The Ten Commandments used to scare me as a little Baptist Christian girl. What if I don't get it right all the time? And I didn't, which was even more disturbing. I really wanted God to be proud of me. Maybe He'd give me a good citizenship button to wear. And in my humility, I'm sure I'd have worn it with pride. It really wasn't until I became an adult, had children myself, that I fully appreciated the rules. "Don't touch the stove!" wasn't about ruining my kid's fun. It was about protection. "Don't cross the street!" wasn't a command to keep my kids from playing with the other kid beckoning from the sidewalk on the other side. All my rules were about loving my children.

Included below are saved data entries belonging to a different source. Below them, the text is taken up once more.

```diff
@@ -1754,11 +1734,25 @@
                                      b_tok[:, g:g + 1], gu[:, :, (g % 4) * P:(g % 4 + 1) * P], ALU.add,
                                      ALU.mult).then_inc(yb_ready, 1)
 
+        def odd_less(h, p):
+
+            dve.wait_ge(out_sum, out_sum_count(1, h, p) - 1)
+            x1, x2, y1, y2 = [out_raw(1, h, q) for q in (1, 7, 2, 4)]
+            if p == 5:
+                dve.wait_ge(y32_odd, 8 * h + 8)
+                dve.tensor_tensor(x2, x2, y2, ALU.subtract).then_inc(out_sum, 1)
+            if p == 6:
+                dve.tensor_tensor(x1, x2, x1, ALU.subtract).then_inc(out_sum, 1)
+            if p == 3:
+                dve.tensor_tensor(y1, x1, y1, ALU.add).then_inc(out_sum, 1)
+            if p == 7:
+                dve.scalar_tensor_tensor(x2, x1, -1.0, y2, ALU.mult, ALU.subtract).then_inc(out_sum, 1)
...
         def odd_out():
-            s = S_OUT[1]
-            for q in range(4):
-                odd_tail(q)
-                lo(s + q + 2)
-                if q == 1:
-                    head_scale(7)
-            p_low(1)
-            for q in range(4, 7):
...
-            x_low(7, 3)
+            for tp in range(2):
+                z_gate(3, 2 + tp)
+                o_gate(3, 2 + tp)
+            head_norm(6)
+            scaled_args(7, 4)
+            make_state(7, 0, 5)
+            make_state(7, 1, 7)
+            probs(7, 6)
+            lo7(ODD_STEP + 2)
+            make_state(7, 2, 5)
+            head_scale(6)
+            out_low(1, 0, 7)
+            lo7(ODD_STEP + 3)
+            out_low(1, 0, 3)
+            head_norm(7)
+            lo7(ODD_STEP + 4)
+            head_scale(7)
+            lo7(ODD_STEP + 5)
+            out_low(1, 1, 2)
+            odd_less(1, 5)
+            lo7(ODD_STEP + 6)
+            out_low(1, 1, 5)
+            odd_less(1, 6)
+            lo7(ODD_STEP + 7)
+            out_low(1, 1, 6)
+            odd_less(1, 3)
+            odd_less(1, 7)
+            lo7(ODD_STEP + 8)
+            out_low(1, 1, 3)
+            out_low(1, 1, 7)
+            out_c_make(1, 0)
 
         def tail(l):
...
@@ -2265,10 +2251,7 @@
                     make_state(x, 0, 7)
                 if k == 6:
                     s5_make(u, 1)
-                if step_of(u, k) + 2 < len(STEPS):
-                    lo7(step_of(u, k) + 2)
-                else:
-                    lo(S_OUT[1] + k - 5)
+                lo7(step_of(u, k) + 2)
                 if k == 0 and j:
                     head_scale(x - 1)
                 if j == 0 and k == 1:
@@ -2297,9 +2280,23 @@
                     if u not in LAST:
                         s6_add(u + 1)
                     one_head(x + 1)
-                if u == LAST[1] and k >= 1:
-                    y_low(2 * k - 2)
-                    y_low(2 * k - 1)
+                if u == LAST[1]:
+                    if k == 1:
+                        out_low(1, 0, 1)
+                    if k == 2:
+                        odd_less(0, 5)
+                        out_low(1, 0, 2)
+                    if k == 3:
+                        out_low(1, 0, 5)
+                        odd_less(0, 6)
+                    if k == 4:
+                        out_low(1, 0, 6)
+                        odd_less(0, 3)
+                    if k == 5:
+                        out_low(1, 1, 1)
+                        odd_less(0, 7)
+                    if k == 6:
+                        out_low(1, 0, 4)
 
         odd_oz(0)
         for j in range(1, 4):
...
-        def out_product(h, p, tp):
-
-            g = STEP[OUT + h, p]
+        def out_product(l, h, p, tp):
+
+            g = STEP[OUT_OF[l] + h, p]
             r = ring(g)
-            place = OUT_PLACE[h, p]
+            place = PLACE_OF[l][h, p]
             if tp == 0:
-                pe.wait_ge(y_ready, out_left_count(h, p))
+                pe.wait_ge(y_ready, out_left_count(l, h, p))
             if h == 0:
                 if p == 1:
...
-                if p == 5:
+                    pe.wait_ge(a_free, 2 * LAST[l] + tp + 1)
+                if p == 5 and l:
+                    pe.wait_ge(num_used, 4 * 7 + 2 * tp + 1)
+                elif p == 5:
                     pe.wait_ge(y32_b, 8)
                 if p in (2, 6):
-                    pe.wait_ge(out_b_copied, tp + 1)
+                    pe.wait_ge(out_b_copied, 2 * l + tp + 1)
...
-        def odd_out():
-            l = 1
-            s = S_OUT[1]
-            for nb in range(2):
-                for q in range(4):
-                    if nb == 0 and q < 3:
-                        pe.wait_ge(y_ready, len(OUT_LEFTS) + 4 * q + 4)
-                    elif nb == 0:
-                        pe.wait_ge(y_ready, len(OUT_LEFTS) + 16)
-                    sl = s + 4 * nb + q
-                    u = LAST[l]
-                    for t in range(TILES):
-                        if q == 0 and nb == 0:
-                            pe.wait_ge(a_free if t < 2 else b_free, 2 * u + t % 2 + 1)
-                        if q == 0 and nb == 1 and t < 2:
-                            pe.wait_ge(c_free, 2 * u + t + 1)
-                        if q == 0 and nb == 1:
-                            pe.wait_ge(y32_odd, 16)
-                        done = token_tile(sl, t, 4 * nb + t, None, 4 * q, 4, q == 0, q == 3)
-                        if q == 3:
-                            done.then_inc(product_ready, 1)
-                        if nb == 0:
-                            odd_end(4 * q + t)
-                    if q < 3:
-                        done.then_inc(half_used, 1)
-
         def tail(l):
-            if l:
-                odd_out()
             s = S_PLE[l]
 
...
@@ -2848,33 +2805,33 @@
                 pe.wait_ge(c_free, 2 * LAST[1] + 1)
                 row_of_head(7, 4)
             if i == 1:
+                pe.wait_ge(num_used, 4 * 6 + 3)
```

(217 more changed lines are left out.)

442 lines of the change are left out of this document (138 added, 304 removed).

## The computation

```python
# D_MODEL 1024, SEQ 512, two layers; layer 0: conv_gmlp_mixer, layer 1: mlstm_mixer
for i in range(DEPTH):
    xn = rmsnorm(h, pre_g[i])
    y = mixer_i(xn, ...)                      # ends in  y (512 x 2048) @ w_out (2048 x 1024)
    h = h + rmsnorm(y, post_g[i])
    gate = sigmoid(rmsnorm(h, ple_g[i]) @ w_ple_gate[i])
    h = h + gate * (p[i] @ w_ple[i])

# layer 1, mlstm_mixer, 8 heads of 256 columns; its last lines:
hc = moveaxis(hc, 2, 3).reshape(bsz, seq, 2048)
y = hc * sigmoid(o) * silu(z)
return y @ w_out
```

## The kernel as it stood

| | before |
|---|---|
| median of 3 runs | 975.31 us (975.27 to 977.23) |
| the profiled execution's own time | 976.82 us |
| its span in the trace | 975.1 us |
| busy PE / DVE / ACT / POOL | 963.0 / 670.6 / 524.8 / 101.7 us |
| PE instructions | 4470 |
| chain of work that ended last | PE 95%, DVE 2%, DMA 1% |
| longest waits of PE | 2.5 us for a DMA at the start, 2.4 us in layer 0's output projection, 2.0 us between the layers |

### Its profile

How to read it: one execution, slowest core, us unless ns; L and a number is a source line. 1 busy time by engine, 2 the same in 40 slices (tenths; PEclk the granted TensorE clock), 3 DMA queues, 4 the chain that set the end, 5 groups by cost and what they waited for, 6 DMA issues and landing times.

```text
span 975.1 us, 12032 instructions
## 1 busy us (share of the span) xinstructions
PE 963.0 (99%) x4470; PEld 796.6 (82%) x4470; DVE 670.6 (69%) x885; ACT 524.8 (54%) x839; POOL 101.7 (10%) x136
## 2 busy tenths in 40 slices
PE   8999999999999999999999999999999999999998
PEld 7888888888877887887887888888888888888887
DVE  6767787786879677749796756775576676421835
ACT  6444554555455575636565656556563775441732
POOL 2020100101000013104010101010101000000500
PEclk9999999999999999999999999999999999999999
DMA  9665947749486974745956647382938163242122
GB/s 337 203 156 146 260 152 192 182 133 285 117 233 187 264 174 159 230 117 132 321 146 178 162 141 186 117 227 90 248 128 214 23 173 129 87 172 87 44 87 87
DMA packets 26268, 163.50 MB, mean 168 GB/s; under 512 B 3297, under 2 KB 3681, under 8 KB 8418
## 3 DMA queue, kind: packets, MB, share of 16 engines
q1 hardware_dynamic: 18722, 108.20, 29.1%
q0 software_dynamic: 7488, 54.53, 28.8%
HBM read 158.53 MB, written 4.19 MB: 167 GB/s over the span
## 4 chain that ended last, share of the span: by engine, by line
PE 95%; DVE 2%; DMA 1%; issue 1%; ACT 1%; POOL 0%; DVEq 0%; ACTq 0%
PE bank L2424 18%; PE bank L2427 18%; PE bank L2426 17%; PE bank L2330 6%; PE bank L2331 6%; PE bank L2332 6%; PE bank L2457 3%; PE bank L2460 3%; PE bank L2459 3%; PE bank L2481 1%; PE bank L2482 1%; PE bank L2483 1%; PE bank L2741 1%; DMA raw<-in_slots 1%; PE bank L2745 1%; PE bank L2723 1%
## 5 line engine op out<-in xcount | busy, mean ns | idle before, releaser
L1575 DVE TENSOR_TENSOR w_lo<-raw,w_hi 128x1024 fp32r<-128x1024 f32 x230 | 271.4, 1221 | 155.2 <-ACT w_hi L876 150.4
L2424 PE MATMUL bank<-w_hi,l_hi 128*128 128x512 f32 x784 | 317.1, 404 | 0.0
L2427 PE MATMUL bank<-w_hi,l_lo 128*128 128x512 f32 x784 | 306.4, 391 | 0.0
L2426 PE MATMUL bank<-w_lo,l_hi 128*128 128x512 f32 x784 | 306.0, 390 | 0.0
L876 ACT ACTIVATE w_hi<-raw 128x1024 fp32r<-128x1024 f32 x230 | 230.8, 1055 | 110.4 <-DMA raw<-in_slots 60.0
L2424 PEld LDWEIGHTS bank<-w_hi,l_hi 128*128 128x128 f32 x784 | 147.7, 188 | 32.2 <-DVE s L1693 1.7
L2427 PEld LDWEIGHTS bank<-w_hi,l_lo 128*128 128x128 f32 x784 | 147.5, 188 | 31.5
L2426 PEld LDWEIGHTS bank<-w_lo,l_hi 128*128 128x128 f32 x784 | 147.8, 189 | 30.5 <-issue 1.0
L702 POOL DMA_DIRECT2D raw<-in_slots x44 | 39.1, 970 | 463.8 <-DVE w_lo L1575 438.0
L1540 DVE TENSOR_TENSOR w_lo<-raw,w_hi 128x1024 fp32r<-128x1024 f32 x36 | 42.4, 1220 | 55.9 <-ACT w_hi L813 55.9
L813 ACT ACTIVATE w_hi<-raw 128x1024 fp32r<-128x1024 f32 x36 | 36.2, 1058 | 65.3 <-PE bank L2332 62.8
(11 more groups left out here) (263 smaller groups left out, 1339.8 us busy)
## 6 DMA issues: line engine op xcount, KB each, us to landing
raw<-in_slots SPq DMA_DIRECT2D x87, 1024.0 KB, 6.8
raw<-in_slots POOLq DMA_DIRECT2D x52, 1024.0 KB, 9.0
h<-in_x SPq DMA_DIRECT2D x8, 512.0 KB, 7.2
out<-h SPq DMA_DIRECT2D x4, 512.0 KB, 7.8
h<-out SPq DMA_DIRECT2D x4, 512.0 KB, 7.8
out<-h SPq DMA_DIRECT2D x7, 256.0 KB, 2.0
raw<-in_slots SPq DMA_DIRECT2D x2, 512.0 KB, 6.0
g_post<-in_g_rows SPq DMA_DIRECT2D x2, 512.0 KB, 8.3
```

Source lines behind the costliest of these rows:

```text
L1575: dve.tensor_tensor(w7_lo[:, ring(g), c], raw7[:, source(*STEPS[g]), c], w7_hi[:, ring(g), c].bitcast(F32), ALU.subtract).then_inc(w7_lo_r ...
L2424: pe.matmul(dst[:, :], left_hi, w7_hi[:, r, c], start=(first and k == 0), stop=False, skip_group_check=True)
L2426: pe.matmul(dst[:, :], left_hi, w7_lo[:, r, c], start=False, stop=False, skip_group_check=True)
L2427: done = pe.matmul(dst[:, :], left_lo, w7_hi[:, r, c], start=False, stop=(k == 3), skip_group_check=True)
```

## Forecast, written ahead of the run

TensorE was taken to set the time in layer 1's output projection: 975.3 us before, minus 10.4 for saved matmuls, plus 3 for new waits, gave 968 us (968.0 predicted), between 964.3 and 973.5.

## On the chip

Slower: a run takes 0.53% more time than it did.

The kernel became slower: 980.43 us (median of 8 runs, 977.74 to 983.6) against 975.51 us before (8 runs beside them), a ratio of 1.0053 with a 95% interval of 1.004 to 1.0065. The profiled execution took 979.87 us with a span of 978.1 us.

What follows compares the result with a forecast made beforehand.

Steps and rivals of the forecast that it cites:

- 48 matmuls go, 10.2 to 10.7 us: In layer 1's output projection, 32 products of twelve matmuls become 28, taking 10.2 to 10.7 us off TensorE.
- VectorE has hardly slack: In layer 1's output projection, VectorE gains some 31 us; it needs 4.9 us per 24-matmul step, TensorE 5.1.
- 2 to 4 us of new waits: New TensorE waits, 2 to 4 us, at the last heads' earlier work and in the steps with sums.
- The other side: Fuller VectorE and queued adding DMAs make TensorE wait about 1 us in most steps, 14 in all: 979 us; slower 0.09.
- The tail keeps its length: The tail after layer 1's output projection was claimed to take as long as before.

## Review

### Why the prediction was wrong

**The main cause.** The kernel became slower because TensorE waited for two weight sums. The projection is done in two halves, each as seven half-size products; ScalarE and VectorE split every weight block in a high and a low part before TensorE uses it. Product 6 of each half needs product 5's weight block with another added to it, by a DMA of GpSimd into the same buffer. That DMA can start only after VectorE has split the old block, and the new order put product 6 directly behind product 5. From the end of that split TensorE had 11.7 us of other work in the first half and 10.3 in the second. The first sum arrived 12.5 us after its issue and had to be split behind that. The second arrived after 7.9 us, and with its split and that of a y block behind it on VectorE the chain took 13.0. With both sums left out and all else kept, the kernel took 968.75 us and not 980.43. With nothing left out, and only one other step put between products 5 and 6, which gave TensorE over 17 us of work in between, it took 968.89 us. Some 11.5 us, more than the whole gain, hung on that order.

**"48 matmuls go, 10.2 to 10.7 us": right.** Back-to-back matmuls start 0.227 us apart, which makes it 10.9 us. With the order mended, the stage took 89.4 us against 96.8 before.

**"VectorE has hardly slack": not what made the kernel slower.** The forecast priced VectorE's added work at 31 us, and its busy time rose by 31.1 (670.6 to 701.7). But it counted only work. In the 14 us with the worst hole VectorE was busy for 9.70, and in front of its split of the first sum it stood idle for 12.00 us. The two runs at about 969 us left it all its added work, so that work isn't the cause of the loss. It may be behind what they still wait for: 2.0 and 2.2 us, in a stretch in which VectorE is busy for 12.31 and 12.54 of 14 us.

And they had to become a little older and a little wiser to get that. What mother actually lets her kid play in the street? What kind of God lets us destroy ourselves? My rules weren't perfect. God's are. And He is. Now that I have a few gray hairs (possibly, I keep my hair blond, so maybe I do), my desire to obey my God is born of my relationship with Him. Not only do I seek to please Him, but I understand more every day how my boundaries enrich my life. No more giving in to wanton cravings...in fact, I hope no more wildernesses. I've been thirsty and hungry as a result of No!. May my response be ever Yes! to the One Who loves me enough to slap my hand once in a while in order to save my life. And Yes! to the Spirit of God Whose indwelling presence in me helps me keep the law in a way the wandering Israelites couldn't have imagined.

There is therefore no condemnation for those who are in Christ Jesus. For the law of the Spirit of life has set you free in Christ Jesus from the law of sin and death. For God has done what the law, weakened by the flesh, could not do. By sending His own Son in the likeness of sinful flesh and for sin, He condemned sin in the flesh, in order that the righteous requirement of the law might be fulfilled in us, who walk not according to the flesh but according to the Spirit.